O que deveria ser o marco inicial de uma operação milionária de transporte de pacientes em Rondônia transformou-se, na madrugada do dia 1º de março, em um imbróglio jurídico, ou seja, questionamentos sobre a legalidade do procedimento e política com repercussão nacional. Uma decisão liminar da 2ª Vara da Fazenda e Saúde Pública de Porto Velho barrou o início das atividades da empresa UNI SOS Emergências Médicas Ltda, através do contrato N.º 167/2026, minutos antes de o contrato entrar em vigor, através de Mandado de Segurança.

O acordo, firmado com o governo do Estado, prevê o repasse de R$ 46,7 milhões anuais para o serviço de transporte pré-hospitalar via da Secretaria de Estado da Saúde (Sesau). O caso ganhou contornos de escândalo político após a análise do quadro societário da empresa vencedora. Documentos de consulta pública apontam como sócio-administrador da UNI SOS o empresário Evaldo Calil Pereira Jardim, identificado como irmão do deputado federal Arnaldo Jardim (Cidadania-SP), veterano no cenário político, conhecido no Palácio do Congresso Nacional em Brasília, com histórico de mais de 20 anos na política.

Embora a relação familiar não seja o objeto central da ação judicial no momento, o vínculo levanta suspeitas de nepotismo cruzado e conflito de interesses, dada a magnitude do contrato com o poder público na área da saúde.
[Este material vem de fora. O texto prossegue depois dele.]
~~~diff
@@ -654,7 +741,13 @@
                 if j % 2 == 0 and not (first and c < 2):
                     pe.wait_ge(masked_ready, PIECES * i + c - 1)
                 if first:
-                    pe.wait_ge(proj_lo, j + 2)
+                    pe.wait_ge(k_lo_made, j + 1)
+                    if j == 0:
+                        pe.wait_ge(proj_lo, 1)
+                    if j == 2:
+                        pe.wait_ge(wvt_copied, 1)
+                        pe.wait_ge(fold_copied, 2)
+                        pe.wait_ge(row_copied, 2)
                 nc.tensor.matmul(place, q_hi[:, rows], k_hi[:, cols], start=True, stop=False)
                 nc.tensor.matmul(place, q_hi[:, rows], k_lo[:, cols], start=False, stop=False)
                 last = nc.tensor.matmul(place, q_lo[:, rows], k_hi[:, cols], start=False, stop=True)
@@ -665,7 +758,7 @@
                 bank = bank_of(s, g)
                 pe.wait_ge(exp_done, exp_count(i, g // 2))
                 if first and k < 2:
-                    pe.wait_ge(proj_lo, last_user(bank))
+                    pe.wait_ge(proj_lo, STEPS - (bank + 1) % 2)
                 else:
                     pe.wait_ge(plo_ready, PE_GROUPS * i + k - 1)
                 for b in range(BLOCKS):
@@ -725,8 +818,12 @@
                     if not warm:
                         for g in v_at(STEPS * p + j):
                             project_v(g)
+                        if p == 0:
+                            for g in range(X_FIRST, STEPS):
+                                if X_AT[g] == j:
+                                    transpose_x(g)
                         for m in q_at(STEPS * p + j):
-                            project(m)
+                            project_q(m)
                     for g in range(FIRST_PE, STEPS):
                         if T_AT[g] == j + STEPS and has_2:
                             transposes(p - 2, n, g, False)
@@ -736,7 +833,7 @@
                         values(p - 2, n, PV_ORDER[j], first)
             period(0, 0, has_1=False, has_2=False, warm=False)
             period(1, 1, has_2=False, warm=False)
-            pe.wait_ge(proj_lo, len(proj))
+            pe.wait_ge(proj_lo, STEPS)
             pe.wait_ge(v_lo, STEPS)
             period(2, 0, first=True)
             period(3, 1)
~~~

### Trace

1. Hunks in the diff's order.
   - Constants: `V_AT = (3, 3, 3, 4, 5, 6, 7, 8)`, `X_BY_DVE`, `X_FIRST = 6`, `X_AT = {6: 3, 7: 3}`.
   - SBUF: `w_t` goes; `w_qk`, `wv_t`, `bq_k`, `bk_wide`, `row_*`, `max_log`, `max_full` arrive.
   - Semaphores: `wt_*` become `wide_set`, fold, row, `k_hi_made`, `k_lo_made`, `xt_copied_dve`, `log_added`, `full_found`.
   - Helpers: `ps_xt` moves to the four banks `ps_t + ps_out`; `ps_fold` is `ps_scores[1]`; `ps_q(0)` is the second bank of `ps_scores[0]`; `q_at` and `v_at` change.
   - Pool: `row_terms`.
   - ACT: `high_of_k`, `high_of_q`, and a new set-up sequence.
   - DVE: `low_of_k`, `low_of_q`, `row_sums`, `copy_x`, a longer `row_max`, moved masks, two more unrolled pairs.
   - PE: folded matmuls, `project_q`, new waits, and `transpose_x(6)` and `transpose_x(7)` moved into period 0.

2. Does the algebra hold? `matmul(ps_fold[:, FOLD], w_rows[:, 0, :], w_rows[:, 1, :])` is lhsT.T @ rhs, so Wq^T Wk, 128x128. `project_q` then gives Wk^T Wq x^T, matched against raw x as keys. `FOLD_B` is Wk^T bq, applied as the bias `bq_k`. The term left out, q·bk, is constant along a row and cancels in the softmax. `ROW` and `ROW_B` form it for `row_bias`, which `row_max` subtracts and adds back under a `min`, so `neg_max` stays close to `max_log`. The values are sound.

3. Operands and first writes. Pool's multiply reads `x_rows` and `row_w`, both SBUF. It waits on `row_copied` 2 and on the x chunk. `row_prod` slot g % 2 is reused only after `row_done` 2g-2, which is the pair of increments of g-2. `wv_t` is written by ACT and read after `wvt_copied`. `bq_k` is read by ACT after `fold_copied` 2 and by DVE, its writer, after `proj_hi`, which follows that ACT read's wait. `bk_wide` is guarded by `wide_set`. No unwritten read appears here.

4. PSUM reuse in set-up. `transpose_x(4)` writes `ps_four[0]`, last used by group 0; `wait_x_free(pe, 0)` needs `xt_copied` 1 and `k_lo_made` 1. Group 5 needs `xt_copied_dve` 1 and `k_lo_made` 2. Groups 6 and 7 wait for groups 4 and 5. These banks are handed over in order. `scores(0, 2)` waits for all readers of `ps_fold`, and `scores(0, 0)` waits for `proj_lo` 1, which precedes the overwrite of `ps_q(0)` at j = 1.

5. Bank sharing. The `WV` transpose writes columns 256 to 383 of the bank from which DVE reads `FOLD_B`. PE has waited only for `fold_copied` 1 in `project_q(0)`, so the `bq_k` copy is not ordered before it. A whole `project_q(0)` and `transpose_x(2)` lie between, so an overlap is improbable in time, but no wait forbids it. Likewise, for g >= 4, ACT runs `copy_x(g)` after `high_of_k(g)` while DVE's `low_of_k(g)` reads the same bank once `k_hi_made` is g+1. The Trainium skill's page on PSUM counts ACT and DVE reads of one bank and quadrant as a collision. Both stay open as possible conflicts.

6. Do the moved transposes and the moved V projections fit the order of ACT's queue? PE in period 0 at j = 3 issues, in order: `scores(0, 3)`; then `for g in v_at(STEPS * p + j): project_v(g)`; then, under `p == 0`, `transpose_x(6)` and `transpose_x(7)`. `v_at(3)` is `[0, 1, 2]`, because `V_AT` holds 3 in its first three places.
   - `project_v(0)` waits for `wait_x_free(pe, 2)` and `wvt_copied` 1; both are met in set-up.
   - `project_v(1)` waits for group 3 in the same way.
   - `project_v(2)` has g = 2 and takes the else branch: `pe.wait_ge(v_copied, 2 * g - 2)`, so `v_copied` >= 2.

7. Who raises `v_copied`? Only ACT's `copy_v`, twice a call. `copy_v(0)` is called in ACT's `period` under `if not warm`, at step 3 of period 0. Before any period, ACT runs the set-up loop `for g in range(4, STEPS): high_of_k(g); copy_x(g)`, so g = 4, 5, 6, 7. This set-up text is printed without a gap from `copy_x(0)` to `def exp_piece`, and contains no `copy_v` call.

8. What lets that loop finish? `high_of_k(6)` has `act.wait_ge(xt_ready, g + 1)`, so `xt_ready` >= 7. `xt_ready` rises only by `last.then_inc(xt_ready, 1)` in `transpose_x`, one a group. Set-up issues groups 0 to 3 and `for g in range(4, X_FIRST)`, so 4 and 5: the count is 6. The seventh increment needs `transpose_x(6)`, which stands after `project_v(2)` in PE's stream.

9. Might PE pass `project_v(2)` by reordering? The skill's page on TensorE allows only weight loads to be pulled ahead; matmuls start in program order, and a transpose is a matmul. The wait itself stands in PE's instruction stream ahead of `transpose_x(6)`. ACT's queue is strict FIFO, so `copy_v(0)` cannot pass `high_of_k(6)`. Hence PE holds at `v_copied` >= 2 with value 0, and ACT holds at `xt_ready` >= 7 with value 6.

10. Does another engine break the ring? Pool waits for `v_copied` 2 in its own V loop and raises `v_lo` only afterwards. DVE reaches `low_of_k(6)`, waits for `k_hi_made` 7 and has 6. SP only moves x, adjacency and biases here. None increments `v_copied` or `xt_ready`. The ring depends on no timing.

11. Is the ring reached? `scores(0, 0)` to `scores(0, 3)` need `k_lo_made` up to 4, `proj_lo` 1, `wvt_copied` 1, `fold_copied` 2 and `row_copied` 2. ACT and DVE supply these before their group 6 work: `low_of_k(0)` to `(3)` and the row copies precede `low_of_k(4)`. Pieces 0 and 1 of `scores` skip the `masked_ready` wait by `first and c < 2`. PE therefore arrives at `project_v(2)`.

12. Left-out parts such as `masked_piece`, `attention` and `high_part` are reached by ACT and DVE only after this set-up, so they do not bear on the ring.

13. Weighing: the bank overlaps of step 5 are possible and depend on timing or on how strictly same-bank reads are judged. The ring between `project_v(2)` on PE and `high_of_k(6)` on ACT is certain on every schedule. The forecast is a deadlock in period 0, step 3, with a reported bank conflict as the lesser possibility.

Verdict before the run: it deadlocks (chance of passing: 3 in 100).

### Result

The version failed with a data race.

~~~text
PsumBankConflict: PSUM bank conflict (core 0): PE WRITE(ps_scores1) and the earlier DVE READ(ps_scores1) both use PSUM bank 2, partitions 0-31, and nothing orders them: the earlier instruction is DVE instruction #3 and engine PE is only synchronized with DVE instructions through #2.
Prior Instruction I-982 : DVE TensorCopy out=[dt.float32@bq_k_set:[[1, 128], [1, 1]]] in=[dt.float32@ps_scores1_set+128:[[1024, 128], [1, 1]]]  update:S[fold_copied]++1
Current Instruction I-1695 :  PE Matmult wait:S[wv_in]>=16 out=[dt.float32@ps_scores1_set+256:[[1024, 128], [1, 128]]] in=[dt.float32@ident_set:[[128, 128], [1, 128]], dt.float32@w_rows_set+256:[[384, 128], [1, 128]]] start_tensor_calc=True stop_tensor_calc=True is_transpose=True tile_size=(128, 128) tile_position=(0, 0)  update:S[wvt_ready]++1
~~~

A suspensão foi determinada pela juíza Juliana Paula Silva da Costa durante o plantão judicial, no último sábado (28), atendendo a um mandado de segurança impetrado pela concorrente, REM (Rondônia Emergências Médicas Ltda).
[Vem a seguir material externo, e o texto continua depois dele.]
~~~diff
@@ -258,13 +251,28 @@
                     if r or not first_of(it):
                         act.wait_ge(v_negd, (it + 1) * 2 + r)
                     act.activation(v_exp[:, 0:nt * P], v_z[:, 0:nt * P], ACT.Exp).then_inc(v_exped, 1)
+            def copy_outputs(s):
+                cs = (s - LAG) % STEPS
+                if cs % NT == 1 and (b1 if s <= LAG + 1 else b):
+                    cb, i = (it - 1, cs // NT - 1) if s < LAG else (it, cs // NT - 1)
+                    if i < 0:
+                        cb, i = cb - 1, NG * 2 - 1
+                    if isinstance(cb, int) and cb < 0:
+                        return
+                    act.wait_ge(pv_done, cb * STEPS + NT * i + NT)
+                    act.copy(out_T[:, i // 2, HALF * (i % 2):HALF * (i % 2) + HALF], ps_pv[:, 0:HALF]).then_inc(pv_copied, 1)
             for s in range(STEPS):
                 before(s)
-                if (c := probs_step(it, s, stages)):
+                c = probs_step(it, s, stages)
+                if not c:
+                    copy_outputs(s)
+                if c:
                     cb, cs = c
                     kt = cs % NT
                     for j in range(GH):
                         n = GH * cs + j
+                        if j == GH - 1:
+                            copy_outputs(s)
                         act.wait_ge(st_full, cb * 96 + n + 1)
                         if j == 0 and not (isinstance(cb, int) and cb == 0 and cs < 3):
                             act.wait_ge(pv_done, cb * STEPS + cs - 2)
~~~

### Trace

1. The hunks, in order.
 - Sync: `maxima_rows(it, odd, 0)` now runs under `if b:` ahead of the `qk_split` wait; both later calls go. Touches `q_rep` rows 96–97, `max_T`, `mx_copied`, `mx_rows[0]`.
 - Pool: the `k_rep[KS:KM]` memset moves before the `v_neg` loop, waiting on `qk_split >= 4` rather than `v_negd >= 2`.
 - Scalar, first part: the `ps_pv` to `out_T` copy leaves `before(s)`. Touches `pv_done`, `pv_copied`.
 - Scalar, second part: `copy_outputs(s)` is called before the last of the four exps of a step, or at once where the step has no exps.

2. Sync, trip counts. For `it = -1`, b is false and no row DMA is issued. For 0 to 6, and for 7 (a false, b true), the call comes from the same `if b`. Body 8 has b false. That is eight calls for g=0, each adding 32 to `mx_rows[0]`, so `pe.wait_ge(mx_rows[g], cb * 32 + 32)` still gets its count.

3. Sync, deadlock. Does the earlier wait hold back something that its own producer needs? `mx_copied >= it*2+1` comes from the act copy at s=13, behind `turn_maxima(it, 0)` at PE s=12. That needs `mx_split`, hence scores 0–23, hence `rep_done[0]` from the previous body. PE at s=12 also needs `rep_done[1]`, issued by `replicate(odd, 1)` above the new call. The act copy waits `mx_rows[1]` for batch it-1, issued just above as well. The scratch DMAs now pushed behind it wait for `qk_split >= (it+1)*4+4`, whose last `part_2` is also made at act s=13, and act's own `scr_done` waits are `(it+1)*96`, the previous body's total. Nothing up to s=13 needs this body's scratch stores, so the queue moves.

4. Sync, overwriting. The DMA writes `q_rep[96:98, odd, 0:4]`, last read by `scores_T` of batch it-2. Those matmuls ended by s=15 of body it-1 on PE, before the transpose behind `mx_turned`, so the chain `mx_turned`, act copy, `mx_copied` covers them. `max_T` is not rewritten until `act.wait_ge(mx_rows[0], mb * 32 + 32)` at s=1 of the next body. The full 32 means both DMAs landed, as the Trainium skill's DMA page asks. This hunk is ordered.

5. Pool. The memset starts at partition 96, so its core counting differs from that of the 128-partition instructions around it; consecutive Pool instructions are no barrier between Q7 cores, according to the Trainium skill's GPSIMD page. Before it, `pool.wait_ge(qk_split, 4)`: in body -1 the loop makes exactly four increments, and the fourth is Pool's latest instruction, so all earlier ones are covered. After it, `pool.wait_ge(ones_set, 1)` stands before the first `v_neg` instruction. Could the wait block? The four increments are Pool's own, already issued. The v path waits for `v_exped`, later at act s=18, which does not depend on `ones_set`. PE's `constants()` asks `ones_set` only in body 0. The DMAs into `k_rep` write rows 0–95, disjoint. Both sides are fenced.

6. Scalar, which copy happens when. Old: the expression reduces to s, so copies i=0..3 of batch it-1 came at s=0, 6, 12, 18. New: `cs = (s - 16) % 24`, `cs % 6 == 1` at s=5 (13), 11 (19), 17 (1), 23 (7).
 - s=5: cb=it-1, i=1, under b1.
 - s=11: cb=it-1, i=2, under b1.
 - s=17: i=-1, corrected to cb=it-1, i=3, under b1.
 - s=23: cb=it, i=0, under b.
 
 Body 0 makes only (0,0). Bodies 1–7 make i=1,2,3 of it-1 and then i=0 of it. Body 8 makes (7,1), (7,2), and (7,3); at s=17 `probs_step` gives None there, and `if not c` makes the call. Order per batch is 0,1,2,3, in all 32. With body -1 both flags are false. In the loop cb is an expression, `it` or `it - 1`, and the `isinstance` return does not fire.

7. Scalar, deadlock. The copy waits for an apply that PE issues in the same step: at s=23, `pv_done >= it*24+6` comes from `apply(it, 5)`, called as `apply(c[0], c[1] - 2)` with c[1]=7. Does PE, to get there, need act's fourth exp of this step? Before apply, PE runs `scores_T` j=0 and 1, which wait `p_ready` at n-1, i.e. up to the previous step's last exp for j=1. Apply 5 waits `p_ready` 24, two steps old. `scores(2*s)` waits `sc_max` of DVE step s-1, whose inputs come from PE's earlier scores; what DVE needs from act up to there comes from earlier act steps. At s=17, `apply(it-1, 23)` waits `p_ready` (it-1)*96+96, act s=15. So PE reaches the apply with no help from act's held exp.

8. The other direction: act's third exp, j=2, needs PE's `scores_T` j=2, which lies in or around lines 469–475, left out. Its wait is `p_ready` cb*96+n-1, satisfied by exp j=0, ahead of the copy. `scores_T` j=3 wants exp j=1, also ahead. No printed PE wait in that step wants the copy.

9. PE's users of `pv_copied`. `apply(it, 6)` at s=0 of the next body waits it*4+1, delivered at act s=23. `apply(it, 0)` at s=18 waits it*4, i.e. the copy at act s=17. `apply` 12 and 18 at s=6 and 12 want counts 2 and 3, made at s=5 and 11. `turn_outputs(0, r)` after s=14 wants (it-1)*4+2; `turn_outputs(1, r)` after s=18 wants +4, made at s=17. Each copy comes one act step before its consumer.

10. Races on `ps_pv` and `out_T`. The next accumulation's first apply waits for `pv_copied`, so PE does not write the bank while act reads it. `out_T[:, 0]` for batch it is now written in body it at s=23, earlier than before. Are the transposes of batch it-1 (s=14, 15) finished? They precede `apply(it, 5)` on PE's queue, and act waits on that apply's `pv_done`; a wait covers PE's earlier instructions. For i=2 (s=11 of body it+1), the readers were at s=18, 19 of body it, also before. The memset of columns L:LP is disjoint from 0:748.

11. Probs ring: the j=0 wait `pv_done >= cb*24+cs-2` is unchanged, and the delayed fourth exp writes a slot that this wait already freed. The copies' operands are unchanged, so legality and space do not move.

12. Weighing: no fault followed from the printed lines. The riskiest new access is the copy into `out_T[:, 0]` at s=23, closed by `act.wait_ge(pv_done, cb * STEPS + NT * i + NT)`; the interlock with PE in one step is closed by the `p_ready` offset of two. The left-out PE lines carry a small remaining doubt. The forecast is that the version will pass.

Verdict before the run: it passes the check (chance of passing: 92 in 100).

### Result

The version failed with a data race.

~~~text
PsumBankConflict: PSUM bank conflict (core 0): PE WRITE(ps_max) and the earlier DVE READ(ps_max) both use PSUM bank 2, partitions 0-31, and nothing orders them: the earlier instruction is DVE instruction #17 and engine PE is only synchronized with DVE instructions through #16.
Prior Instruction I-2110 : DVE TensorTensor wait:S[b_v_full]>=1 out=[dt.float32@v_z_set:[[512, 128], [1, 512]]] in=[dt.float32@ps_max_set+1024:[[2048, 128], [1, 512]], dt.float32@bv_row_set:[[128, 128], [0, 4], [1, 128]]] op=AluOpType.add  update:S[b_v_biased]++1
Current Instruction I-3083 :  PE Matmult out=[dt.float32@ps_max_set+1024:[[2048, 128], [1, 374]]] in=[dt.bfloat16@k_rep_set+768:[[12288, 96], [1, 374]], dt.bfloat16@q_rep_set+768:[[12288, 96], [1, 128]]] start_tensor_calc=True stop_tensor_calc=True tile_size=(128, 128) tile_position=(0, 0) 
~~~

De acordo com a magistrada, no processo 7010097-40.2026.8.22.0001, há indícios consistentes de que a UNI SOS não cumpriu exigências básicas do edital, entre as quais: dúvidas se a empresa possui estrutura física real para atender a demanda; divergências entre o que foi apresentado no papel e a capacidade técnica comprovada e enquadramento tributário.

“Permitir o início de um contrato sobre o qual pesam fundados indícios de nulidade em sua origem significaria consolidar um fato consumado, com mobilização de centenas de profissionais, dezenas de veículos e a realização de pagamentos com recursos públicos, o que dificultaria sobremaneira o eventual restabelecimento do status quo ante [o estado em que as coisas estavam antes]”, destacou a juíza em sua decisão.

Próximos passos

O processo entra agora na fase de manifestações da Secretaria de Estado da Saúde (Sesau), do Ministério Público de Rondônia (MPRO) e da empresa contratada. A apuração passa a se concentrar em dois eixos: a real capacidade técnica da empresa para atuar em serviços que impactam diretamente a vida dos pacientes e a regularidade legal e ética da contratação.